Parfois les métiers à tisser sont installés à même le trottoir. Autrefois, les artisans dessinaient chaque sari. Aujourd'hui, ils travaillent plutôt sur des patrons et des cartons. Ce sont des musulmans qui travaillent la soie.  Les empereurs Moghols, qui régnèrent sur la région du 12e au 18e siècle et qui appréciaient tout particulièrement les brocarts, installèrent à Bénarès des familles de tisserands musulmans. Leurs descendants perpétuent toujours la tradition.  Les techniques se transmettent de bouche à oreille et de père en fils. Les saris tissés sont lavés, puis séchés. Les rectangles de soie sont ensuite brodés de fils d'or et d'argent. Un sari de soie de Bénarès, tissé et brodé, coûte en moyenne le tiers du salaire annuel d'un habitant.

Les prix peuvent dépasser 100 fois ce que gagne un ouvrir tisseur par jour.

         Nulle autre cité ne permet de saisir comme Bénarès l'omniprésence du rituel dans la vie de chaque hindou. Grâce à une série d'actes tels que les pèlerinages, l'homme peut espérer de meilleures réincarnations.

Le "dharma", loi morale et religieuse, lui enjoint d'observer son devoir de caste et d'honorer les dieux.

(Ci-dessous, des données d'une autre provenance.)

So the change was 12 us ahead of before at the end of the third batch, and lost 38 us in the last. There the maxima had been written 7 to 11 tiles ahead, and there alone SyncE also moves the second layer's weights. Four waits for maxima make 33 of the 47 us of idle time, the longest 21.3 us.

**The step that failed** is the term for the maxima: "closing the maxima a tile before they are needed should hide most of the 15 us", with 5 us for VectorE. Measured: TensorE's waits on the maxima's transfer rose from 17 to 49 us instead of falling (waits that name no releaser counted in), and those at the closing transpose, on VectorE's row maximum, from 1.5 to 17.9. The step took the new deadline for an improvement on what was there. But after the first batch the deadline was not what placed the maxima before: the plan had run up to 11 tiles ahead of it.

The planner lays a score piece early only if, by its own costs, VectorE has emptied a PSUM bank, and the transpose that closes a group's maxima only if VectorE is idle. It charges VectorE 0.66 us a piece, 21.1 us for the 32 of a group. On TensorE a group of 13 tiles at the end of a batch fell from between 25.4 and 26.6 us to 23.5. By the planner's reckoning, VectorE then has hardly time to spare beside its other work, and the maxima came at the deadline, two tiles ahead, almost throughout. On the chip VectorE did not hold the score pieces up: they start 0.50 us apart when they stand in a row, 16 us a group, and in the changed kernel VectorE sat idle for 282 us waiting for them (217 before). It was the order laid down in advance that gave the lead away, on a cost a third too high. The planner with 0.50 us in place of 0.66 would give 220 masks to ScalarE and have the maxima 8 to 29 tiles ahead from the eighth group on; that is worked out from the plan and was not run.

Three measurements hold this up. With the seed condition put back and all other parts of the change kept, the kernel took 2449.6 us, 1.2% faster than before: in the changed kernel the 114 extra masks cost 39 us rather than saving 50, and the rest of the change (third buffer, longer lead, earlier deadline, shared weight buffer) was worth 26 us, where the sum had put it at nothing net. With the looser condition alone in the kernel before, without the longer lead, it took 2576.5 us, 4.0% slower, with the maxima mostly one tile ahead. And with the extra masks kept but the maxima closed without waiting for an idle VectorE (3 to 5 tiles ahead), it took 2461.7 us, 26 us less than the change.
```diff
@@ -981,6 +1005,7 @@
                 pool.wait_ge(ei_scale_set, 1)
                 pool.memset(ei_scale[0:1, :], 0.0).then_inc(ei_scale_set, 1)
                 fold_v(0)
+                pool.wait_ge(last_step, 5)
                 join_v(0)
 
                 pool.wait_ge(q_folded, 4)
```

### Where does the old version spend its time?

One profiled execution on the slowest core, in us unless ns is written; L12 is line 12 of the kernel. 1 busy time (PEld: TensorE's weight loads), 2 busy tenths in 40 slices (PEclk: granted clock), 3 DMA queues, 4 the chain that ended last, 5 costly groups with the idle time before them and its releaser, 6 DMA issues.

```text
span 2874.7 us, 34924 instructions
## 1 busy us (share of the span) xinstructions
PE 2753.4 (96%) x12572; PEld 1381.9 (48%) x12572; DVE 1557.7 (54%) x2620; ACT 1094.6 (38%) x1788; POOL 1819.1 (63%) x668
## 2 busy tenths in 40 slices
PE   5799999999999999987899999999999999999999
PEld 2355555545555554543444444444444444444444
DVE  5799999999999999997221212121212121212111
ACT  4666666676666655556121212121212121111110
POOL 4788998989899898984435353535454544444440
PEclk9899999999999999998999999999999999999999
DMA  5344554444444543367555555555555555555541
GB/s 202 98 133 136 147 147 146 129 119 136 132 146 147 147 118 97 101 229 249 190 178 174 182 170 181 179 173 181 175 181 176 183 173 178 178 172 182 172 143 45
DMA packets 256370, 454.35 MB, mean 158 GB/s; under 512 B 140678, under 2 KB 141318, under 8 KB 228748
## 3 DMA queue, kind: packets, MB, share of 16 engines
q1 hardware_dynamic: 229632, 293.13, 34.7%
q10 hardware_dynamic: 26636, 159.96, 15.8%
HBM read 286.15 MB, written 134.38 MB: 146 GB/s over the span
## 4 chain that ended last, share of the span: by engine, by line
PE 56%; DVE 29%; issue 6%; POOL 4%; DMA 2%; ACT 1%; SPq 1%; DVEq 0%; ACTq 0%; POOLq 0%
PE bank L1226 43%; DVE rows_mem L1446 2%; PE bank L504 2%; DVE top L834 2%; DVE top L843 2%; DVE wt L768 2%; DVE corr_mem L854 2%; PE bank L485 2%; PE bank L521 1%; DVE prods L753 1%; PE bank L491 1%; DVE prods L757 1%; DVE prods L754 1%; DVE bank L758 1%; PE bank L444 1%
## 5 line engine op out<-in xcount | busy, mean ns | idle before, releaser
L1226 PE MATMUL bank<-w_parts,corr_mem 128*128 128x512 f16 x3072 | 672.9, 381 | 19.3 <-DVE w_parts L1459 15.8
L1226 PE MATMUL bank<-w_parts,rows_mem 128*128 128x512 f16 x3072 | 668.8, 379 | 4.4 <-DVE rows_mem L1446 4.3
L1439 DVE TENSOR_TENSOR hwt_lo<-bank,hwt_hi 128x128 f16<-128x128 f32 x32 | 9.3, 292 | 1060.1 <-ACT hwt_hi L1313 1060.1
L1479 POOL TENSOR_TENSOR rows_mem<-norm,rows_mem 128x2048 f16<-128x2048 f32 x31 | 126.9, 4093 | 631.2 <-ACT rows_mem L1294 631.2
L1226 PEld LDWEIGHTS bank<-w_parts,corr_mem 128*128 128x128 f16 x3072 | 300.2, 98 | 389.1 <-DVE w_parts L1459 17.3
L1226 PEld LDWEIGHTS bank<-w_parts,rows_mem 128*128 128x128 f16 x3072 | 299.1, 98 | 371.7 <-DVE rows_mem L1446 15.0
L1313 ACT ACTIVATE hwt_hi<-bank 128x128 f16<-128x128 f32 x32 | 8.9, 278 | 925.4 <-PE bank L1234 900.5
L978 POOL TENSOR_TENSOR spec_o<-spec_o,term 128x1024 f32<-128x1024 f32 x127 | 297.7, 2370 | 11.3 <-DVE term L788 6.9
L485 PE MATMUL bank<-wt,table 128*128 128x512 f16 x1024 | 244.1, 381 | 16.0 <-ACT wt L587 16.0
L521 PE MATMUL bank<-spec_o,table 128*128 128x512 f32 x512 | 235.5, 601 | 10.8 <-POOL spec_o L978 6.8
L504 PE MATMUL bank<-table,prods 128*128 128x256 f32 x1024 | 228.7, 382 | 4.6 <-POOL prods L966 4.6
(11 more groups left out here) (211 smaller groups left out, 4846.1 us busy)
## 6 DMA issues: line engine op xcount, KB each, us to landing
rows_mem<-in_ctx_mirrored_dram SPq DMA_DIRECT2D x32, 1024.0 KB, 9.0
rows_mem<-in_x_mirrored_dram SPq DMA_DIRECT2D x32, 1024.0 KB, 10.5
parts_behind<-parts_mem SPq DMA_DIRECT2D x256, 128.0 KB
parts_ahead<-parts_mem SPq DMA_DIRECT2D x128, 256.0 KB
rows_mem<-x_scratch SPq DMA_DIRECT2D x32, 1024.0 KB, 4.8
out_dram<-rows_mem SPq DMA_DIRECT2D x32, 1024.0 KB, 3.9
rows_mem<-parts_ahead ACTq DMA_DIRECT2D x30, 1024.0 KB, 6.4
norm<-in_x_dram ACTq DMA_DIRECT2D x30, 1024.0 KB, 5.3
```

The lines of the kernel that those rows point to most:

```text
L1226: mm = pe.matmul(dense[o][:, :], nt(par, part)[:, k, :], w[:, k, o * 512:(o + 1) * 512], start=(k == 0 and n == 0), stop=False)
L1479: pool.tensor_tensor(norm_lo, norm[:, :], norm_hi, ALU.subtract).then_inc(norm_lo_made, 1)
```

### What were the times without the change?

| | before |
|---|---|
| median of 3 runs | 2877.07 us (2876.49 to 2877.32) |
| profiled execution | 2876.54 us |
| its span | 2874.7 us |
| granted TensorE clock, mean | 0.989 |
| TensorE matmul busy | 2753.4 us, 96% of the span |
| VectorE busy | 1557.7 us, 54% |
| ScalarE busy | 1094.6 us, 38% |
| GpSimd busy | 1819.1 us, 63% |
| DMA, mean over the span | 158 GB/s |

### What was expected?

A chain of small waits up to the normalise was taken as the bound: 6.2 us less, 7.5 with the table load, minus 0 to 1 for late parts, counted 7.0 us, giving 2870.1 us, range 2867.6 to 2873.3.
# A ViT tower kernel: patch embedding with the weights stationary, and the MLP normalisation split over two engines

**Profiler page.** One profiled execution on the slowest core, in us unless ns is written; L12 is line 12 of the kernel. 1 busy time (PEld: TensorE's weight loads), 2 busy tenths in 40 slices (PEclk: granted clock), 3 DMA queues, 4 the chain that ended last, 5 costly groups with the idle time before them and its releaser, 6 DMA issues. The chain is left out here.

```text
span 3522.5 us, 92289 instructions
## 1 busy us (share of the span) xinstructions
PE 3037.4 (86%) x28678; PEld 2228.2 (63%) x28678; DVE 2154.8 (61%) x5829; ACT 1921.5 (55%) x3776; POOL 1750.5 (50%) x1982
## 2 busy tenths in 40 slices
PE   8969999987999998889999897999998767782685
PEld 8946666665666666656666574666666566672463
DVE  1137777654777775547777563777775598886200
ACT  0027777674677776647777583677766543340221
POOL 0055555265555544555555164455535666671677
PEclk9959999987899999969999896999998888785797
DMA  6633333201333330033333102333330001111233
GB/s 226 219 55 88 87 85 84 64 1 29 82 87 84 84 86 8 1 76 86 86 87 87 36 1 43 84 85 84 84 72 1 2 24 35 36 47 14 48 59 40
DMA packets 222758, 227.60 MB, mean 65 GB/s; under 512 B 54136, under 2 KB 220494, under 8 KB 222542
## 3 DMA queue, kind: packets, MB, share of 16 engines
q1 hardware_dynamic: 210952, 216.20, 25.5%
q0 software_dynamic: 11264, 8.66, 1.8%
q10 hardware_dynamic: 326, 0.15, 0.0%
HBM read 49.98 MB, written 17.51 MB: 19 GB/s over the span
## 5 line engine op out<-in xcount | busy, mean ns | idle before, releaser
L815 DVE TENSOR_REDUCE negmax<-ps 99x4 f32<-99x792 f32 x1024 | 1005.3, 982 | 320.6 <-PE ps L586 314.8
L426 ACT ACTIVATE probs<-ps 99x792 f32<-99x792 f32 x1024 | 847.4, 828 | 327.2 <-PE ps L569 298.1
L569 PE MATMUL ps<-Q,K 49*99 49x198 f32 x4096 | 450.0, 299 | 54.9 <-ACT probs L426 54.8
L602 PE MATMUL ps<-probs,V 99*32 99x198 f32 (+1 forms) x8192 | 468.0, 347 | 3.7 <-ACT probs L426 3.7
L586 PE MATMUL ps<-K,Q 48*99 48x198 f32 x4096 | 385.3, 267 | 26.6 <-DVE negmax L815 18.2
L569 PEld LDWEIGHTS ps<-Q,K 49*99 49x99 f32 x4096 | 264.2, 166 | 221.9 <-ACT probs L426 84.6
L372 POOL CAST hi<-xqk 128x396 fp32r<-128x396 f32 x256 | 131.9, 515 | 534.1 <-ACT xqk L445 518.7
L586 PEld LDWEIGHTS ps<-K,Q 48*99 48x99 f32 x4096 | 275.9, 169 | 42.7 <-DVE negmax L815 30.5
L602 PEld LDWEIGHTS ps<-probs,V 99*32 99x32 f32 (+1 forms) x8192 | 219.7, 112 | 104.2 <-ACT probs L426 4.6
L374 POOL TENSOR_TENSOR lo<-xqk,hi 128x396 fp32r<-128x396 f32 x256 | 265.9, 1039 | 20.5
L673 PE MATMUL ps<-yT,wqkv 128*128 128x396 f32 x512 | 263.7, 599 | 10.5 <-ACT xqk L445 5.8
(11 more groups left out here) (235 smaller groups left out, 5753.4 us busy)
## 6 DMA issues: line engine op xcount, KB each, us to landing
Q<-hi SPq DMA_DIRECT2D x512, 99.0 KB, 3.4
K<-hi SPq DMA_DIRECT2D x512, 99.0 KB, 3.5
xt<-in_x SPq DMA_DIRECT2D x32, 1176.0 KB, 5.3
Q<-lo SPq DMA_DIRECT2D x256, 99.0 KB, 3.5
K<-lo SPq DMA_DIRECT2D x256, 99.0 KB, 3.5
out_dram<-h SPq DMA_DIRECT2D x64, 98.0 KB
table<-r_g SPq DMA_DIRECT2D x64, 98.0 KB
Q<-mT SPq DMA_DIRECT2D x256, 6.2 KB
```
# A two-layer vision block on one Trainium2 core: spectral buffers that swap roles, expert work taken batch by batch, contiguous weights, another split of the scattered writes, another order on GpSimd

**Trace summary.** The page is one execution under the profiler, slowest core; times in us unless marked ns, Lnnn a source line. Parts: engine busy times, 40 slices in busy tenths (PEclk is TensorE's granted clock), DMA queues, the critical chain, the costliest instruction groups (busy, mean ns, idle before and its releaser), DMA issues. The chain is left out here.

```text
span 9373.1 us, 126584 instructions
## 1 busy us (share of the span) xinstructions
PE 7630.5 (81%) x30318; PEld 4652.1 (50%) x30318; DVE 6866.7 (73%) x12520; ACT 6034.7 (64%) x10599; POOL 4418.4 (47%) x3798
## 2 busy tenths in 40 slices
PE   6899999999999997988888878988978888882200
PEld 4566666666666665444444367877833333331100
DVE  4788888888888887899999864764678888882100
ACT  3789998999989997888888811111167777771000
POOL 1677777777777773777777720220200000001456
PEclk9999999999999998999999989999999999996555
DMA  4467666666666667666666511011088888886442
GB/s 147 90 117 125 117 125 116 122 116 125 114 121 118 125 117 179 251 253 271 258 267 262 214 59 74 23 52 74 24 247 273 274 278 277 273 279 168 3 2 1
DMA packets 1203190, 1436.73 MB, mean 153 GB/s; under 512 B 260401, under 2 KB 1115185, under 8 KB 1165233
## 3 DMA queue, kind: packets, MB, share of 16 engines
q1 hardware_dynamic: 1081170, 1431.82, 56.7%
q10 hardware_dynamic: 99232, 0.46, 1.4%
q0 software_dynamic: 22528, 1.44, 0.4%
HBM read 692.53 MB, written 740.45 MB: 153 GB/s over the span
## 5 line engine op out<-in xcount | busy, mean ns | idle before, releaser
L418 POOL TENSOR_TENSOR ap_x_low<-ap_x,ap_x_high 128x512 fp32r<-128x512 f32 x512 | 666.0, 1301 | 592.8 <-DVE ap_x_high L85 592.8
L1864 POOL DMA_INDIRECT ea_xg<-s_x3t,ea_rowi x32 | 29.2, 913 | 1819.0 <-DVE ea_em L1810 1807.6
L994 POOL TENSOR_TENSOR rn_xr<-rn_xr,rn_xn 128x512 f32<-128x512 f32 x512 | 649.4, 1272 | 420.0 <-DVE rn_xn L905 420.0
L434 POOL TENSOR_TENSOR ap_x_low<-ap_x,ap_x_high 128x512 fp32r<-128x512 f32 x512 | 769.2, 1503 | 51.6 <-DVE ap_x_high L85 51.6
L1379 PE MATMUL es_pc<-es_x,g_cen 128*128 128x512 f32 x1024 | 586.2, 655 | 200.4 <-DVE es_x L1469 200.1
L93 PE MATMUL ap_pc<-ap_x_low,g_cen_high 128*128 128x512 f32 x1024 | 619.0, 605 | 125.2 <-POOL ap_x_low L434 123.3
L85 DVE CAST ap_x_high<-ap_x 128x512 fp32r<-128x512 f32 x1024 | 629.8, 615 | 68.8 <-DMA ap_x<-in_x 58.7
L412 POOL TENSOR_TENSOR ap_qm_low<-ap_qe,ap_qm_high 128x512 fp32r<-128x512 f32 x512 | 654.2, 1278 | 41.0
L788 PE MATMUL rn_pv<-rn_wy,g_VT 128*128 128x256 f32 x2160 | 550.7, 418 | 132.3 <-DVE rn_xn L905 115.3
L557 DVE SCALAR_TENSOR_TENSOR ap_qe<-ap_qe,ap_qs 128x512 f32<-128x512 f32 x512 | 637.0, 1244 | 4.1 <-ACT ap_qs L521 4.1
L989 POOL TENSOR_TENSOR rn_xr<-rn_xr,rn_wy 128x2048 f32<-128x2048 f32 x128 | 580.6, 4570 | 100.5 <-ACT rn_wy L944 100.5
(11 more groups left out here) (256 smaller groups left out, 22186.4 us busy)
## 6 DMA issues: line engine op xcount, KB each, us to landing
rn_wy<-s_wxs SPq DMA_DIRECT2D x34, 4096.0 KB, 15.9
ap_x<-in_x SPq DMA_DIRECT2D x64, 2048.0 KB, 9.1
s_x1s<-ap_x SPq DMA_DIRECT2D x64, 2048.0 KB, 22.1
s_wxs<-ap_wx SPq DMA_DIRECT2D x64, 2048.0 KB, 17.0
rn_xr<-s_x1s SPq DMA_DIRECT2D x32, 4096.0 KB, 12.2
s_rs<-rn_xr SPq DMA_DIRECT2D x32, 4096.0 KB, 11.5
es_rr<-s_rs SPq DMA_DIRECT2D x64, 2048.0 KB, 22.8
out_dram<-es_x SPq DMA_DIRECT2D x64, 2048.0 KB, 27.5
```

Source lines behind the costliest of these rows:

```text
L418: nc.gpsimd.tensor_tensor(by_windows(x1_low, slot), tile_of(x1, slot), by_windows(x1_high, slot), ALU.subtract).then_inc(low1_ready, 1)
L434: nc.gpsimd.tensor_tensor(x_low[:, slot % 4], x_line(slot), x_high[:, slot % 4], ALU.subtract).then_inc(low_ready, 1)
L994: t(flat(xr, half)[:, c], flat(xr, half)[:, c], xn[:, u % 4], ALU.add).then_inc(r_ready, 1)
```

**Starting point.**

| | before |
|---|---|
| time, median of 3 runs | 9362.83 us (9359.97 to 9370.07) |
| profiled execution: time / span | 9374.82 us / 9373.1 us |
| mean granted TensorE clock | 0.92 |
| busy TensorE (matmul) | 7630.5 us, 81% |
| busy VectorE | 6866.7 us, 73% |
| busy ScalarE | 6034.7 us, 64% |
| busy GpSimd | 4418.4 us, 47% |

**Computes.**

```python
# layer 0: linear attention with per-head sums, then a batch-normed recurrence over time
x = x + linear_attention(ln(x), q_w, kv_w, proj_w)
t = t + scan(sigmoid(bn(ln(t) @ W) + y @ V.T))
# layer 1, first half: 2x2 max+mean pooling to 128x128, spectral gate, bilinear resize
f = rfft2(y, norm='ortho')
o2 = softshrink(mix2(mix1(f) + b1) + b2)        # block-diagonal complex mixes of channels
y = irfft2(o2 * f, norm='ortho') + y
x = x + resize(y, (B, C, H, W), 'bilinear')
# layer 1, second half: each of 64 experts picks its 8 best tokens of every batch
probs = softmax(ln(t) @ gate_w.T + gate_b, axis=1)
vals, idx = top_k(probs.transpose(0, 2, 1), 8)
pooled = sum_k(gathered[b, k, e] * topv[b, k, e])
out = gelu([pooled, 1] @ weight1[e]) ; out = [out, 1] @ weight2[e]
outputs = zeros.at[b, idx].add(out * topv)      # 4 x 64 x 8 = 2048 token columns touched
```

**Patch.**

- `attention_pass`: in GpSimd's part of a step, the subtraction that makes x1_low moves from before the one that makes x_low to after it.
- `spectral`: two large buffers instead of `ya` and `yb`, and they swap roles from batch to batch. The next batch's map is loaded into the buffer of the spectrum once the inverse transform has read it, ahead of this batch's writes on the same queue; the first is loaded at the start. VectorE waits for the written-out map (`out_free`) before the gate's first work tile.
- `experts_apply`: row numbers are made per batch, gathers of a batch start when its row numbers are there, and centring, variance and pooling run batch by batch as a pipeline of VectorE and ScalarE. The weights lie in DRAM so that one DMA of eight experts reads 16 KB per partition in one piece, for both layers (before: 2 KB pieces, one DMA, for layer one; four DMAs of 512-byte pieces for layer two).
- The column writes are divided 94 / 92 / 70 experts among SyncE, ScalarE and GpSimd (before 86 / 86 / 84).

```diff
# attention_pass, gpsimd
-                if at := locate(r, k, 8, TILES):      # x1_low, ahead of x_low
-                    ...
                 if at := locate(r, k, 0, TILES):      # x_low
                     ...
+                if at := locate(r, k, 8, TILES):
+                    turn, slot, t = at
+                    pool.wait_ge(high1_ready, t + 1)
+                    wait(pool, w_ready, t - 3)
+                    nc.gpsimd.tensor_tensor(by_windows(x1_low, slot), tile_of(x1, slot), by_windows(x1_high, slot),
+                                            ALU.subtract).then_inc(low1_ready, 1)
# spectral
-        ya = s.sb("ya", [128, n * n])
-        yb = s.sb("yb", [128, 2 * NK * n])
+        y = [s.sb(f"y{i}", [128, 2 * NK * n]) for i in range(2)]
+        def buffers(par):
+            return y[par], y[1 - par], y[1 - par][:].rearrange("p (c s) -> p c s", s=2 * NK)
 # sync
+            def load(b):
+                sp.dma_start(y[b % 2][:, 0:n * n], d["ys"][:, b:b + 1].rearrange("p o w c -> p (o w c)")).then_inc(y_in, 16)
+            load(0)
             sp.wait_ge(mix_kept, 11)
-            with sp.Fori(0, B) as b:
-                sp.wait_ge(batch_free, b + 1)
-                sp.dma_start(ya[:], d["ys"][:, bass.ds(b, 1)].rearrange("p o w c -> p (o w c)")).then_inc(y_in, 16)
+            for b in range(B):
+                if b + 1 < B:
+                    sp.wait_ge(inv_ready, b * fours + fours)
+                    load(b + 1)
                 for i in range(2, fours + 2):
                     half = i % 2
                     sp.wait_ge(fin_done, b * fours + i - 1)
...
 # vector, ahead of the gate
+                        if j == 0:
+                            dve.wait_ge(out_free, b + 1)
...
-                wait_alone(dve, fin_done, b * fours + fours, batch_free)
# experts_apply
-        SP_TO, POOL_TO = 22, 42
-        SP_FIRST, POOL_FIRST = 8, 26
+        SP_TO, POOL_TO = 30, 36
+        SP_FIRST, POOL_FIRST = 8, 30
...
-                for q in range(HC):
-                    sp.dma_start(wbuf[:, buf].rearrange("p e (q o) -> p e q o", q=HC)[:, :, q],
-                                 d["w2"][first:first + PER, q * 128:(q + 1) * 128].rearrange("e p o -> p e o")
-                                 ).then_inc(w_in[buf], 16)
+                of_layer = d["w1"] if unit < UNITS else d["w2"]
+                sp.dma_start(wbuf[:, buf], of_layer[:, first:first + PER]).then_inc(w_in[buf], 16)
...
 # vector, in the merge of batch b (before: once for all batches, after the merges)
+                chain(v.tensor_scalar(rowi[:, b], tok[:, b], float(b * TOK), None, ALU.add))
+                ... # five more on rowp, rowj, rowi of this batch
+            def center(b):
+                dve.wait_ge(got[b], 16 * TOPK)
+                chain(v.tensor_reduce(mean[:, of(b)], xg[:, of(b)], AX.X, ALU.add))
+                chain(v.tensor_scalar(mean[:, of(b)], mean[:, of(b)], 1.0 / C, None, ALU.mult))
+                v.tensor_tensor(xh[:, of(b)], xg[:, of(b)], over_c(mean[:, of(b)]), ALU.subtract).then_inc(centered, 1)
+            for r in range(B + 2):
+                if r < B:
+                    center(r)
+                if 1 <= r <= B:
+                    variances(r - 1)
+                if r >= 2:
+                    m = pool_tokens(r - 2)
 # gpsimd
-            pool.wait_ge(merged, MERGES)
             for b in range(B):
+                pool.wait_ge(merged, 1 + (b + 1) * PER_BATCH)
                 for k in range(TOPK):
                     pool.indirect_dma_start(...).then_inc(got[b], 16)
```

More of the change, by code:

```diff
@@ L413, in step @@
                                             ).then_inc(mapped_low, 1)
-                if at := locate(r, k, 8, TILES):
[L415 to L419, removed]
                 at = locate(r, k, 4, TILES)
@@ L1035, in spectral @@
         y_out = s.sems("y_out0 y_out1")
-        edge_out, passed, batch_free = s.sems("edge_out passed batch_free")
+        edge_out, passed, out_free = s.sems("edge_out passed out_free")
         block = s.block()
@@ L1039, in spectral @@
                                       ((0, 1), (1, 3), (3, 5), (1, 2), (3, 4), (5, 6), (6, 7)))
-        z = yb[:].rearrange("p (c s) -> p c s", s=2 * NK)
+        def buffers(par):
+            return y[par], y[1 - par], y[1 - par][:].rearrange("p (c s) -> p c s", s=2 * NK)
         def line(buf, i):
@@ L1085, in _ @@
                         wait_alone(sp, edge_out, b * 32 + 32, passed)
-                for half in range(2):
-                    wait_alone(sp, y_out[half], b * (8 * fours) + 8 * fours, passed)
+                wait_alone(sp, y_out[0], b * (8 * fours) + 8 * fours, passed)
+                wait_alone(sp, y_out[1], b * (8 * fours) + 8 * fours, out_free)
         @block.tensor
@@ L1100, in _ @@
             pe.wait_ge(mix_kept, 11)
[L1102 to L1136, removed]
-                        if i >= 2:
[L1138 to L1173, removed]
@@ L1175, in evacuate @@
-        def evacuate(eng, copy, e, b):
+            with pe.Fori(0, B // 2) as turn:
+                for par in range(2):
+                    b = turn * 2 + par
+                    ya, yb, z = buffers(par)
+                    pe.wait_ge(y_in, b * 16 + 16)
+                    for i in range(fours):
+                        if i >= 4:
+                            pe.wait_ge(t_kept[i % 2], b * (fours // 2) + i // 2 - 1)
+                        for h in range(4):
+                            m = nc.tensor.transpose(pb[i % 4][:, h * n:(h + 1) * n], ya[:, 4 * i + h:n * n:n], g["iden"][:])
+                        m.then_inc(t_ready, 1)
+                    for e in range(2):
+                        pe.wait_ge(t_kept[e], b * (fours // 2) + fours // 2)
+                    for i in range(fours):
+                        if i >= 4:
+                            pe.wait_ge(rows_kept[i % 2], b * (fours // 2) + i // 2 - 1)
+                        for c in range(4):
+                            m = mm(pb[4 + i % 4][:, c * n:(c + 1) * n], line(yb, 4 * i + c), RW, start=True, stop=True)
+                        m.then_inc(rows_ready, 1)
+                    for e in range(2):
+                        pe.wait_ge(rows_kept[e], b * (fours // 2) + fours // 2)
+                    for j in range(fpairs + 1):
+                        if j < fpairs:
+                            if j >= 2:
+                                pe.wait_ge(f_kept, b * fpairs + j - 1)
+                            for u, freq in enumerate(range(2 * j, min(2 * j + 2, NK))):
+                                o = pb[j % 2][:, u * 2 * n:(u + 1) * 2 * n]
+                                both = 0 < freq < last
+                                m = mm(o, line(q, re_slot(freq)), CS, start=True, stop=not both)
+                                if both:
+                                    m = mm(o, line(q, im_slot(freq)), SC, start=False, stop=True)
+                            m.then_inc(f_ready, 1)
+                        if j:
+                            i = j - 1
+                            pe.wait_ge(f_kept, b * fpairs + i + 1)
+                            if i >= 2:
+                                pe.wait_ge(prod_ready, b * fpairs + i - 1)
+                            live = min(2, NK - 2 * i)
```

La somme des actions bonnes ou mauvaises d'une vie détermine les conditions de la renaissance. Pour atteindre la délivrance, l'observation scrupuleuse des rituels quotidiens, selon les préceptes de sa caste, est un passage obligé. Malgré l'omniprésence du rituel hindou, Bénarès et le Gange attirent d'autres pèlerins. C'est ici, au bord du fleuve et avec pour seuls compagnons les animaux, que le prince Siddhârta est devenu un Bouddha, un « éveillé ». Ayant rencontré au bord du Gange 5 ascètes, Siddhârta leur tint compagnie pendant six années dans leur vie de privation. Réalisant que la faiblesse physique devenait un handicap sur le chemin de l'éveil, celui-ci quitta les 5 ascètes. Il s'installa seul sous un arbre. Après avoir compris que l'existence n'était qu'une illusion et que le cycle infernal des renaissances devait être brisé, Siddhârta se plongea dans une profonde méditation qui le conduit à l'éveil. Siddhârta était devenu un Bouddha. Après son illumination, au 6e siècle avant notre ère, le Bouddha se rendit à Bénarès, puis à quelques kilomètres de là, dans ce parc, à Sarnath, pour délivrer son premier sermon. Sarnath est devenu un des hauts lieux du bouddhisme et a conservé un ensemble de bâtiments en ruines, vénérés comme des reliques. Certaines d'entre eux seraient contemporaines du Bouddha. À Sarnath, le Bouddha édicta ses 4 nobles vérités : Tout étant douleur et la cause de la douleur résidant dans le désir, l'extinction du désir peut supprimer la douleur. Une fois le désir banni, notamment par la méditation, la souffrance disparaît et la délivrance du cycle infernal des réincarnations est accomplie.

         Hindouisme, bouddhisme, deux religions nées dans le même creuset, mais les moyens d'accéder au salut pour les baigneurs des ghats de Bénarès et les pèlerins du parc de Sarnath sont bien différents.